Pietro e Paolo, due Apostoli innamorati del Signore, due colonne della fede della Chiesa. E mentre contempliamo la loro vita, il Vangelo ci viene incontro con la domanda che Gesù rivolge ai suoi: «Voi, chi dite che io sia?» (Mt 16,15). Questa è la domanda fondamentale, la più importante: chi è Gesù per me? Chi è Gesù nella mia vita? Vediamo come hanno risposto a questo interrogativo i due Apostoli.
La risposta di Pietro si potrebbe sintetizzare con una parola: sequela. Pietro ha vissuto nella sequela del Signore. Quando quel giorno, a Cesarea di Filippo, Gesù interrogò i discepoli, Pietro rispose con una bella professione di fede: «Tu sei il Cristo, il Figlio del Dio vivente» (Mt 16,16). Una risposta impeccabile, precisa, puntuale, potremmo dire una perfetta risposta “da catechismo”. Ma quella risposta è frutto di un cammino: solo dopo aver vissuto l’affascinante avventura di seguire il Signore, dopo aver camminato con Lui e dietro a Lui per tanto tempo, Pietro arriva a quella maturità spirituale che lo porta, per grazia, per pura grazia, a una professione di fede così limpida.
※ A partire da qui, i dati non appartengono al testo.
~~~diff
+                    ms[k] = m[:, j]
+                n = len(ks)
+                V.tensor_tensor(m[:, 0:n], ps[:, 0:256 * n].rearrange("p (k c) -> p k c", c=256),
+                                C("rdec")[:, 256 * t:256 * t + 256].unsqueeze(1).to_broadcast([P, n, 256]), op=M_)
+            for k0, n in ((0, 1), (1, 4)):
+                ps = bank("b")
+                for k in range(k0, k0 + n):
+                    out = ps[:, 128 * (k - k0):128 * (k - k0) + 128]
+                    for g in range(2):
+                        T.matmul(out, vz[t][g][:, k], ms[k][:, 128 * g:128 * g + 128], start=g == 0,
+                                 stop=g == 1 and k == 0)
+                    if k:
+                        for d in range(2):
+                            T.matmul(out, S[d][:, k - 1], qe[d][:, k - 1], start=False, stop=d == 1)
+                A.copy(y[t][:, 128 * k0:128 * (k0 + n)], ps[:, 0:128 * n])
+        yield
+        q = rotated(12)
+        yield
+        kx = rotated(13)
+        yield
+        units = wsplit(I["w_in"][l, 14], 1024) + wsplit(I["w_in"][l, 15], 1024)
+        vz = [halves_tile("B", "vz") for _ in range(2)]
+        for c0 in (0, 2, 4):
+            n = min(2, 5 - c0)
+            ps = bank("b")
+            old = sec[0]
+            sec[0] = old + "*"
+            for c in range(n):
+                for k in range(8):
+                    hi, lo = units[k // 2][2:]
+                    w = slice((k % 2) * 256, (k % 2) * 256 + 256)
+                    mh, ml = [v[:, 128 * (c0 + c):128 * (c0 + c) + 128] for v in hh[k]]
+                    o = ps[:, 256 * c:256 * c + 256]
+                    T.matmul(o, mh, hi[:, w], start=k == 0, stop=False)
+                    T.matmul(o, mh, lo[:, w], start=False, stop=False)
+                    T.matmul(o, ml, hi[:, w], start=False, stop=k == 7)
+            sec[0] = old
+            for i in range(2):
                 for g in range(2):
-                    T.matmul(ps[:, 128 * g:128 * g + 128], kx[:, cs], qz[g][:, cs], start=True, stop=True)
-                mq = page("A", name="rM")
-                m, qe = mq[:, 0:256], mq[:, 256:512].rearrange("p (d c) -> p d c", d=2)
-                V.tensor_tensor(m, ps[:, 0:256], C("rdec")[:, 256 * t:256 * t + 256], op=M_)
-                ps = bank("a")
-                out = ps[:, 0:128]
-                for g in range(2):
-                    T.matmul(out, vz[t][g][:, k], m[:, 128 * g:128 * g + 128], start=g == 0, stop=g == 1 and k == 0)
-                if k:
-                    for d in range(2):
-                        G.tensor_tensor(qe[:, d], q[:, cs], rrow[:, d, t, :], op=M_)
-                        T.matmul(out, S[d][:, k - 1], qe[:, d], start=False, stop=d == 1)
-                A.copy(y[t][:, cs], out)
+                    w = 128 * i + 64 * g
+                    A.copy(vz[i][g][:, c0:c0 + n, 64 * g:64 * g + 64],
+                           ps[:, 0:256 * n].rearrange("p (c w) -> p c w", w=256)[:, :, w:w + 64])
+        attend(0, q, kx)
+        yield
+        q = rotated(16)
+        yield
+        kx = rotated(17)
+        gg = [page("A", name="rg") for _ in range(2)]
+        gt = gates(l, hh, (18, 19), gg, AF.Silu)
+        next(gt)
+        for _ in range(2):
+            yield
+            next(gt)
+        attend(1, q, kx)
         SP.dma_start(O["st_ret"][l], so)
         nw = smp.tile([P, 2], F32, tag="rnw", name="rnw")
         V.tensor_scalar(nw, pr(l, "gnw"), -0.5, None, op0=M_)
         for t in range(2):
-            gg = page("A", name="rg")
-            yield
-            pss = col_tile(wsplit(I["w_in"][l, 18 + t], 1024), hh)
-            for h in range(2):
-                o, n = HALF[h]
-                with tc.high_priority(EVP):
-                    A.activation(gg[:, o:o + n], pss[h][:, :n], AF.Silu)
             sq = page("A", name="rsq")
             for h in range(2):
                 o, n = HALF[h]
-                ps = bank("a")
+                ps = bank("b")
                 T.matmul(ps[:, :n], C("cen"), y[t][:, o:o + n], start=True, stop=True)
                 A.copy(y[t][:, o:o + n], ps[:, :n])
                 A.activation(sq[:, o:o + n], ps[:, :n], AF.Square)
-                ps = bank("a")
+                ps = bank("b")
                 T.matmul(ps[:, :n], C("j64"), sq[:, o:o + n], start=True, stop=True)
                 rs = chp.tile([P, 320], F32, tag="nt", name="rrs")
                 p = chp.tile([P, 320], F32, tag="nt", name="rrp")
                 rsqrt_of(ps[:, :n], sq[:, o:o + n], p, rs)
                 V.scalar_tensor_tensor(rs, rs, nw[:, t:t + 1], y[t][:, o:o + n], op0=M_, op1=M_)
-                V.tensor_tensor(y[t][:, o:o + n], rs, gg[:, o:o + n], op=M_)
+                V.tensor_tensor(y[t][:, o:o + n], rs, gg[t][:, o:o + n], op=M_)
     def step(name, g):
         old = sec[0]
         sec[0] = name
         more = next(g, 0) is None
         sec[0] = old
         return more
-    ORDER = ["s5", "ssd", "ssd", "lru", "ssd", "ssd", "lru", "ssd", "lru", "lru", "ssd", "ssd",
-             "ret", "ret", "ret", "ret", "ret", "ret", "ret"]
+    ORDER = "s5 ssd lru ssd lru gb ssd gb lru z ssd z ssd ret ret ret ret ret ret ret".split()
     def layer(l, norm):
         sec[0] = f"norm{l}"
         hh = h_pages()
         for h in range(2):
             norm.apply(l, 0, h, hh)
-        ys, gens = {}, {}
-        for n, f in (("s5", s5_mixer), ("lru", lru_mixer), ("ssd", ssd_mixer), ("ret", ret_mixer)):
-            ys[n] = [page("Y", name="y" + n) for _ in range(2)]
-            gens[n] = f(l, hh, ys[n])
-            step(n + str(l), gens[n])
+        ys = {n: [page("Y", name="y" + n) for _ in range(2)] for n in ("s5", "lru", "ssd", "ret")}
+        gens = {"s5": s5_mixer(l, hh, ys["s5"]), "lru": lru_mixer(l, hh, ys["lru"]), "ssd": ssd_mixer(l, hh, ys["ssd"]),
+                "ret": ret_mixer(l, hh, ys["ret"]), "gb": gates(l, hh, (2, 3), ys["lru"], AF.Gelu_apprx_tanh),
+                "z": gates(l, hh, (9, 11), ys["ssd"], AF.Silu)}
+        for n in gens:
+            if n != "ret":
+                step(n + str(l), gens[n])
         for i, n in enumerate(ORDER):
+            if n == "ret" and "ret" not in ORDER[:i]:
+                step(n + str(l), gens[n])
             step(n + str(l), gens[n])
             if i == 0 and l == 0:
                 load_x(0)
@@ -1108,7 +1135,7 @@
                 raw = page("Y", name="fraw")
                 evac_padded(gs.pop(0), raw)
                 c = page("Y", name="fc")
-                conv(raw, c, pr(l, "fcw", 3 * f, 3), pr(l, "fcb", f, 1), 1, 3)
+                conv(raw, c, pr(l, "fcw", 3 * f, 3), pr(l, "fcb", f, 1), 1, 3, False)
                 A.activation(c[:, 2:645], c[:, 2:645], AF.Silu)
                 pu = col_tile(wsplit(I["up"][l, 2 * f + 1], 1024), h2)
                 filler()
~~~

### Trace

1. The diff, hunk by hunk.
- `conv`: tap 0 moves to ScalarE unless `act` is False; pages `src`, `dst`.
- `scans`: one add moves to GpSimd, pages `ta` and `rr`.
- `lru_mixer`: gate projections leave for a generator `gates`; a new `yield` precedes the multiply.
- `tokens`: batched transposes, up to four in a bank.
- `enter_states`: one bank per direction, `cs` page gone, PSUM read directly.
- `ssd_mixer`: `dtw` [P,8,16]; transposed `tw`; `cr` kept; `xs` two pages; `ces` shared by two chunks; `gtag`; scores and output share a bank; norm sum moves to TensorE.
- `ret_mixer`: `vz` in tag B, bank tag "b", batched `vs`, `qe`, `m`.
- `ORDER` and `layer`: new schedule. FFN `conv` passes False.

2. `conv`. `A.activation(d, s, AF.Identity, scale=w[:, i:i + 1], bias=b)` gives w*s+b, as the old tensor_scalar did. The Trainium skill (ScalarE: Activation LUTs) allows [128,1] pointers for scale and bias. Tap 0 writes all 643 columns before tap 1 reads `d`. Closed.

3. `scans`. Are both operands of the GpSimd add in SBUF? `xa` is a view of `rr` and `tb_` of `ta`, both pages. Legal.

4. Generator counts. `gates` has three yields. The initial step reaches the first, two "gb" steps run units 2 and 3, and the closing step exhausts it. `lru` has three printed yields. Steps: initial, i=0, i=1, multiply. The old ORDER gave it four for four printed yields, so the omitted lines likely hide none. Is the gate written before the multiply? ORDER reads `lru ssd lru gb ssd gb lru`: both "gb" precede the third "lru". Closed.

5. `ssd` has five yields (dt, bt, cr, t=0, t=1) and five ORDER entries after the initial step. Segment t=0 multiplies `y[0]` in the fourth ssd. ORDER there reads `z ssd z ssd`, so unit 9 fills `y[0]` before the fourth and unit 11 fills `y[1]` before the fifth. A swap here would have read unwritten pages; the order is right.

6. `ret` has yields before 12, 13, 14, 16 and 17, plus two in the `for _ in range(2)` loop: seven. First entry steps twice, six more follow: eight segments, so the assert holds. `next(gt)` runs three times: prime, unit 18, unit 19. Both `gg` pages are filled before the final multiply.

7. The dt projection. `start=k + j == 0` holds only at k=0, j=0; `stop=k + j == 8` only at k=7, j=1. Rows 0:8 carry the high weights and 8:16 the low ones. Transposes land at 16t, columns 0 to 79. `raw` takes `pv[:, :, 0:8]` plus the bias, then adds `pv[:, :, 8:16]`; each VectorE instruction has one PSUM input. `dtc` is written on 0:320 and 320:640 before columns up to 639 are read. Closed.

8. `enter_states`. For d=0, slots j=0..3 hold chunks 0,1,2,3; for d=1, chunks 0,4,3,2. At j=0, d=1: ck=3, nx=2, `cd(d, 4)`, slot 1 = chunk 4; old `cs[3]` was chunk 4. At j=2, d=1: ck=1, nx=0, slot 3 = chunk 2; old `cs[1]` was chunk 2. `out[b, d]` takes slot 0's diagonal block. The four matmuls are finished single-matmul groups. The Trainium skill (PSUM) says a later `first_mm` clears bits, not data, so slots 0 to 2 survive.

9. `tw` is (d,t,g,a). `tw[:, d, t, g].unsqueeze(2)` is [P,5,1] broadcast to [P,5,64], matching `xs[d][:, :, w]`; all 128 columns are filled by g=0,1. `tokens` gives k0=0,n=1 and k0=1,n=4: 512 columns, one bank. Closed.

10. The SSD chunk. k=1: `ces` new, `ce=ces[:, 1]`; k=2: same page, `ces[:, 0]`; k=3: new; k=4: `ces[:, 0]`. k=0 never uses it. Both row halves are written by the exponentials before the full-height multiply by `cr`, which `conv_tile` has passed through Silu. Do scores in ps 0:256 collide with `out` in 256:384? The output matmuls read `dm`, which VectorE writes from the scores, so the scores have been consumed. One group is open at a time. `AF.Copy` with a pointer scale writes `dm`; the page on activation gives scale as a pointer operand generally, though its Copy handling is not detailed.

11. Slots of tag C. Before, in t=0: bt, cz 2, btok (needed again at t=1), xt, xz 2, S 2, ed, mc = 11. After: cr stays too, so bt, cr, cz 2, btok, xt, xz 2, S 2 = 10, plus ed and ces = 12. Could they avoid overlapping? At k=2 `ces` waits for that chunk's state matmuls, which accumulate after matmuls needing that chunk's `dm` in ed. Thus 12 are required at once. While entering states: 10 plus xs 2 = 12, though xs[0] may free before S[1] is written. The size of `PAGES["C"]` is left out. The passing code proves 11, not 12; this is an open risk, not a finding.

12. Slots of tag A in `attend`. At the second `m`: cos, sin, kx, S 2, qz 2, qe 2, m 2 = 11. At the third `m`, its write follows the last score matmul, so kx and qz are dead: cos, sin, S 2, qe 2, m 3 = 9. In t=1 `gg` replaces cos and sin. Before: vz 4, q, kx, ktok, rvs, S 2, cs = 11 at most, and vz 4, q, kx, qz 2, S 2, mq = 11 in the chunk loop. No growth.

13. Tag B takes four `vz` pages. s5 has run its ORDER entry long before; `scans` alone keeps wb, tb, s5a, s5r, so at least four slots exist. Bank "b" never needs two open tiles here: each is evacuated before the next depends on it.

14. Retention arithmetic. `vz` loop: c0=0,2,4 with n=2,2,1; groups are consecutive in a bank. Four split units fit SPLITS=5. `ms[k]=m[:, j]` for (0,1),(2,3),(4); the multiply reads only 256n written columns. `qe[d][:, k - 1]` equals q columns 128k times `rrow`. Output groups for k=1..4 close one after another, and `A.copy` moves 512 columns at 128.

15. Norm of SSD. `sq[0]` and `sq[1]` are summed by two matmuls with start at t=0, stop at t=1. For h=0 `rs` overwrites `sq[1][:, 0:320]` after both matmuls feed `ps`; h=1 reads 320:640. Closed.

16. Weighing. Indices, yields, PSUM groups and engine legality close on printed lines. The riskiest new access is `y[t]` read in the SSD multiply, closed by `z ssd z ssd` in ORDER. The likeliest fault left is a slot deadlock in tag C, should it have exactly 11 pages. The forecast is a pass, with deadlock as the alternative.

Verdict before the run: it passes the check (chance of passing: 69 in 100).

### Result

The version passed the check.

Pietro, dunque, ci dice che alla domanda “chi è Gesù per me?” non basta rispondere con una formula dottrinale impeccabile e nemmeno con un’idea che ci siamo fatti una volta per tutte. No. È mettendoci alla sequela del Signore che impariamo ogni giorno a conoscerlo; è diventando suoi discepoli e accogliendo la sua Parola che diventiamo suoi amici e facciamo l’esperienza del suo amore che ci trasforma.
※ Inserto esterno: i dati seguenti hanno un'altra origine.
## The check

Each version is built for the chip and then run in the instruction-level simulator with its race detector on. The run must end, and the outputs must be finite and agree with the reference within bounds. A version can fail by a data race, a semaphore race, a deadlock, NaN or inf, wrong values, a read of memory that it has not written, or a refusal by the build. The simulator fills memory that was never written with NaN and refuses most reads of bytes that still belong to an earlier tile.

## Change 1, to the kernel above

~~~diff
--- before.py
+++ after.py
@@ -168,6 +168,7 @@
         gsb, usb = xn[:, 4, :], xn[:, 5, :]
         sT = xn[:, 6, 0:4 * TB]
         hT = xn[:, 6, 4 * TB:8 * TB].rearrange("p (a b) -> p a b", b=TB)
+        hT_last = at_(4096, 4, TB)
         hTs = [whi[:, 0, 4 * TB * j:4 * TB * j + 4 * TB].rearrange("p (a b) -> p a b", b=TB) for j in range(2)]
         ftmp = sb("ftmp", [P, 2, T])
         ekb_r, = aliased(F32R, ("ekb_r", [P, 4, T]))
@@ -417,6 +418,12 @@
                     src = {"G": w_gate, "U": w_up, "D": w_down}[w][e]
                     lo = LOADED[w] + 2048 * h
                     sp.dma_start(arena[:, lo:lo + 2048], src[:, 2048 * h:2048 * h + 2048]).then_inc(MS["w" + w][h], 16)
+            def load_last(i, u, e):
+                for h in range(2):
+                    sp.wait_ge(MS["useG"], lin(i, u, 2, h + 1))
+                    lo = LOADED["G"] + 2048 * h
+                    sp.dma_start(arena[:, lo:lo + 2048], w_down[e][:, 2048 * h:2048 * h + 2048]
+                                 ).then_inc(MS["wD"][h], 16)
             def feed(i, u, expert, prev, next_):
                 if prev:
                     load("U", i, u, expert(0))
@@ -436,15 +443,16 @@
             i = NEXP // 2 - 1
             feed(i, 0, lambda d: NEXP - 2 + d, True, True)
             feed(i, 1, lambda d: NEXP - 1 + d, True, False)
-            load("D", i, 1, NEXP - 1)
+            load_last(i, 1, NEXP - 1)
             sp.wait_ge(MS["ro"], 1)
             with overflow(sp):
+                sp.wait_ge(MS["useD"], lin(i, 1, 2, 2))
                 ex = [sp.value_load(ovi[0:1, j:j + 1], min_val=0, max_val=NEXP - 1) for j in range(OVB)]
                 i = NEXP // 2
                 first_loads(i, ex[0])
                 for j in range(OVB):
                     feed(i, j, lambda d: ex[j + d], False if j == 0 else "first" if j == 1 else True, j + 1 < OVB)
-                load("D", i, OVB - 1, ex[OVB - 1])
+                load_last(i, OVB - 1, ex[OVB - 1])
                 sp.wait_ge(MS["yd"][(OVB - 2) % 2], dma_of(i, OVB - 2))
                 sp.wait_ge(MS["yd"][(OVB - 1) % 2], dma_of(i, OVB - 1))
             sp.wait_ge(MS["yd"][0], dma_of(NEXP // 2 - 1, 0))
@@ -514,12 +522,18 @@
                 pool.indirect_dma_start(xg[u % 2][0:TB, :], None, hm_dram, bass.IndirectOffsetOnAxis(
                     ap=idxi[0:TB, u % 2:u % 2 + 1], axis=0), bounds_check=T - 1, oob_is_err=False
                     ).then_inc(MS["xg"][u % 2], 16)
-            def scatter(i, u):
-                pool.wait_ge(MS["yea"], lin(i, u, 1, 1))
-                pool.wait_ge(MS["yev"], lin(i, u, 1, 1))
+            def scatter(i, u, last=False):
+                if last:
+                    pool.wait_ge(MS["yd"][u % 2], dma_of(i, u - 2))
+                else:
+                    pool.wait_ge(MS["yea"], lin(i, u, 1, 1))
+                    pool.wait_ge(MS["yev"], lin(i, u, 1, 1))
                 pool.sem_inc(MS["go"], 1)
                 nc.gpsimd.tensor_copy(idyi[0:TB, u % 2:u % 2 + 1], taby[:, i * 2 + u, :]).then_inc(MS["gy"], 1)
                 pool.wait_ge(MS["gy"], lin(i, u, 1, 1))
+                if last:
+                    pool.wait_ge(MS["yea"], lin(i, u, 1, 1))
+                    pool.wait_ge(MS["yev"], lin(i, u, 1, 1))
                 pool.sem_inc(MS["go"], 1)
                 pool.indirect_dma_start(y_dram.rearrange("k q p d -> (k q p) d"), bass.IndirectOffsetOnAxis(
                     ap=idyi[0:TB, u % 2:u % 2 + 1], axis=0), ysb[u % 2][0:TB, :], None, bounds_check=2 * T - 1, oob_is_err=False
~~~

E adesso veniamo all’Apostolo delle genti. Se la risposta di Pietro consisteva nella sequela, quella di Paolo è l’annuncio, l’annuncio del Vangelo. Anche per lui tutto iniziò per grazia, con l’iniziativa del Signore. Sulla via di Damasco, mentre portava avanti con fierezza la persecuzione dei cristiani, barricato nelle sue convinzioni religiose, gli venne incontro Gesù risorto e lo accecò con la sua luce, o meglio, grazie a quella luce Saulo si rese conto di quanto fosse cieco.
L’Apostolo Paolo ci insegna che cresciamo nella fede e nella conoscenza del mistero di Cristo quanto più siamo suoi annunciatori e testimoni. E questo succede sempre: quando evangelizziamo, restiamo evangelizzati. È un’esperienza di tutti i giorni: quando evangelizziamo, restiamo evangelizzati. La Parola che portiamo agli altri torna a noi, perché nella misura in cui doniamo riceviamo molto di più (cfr Lc 6,38).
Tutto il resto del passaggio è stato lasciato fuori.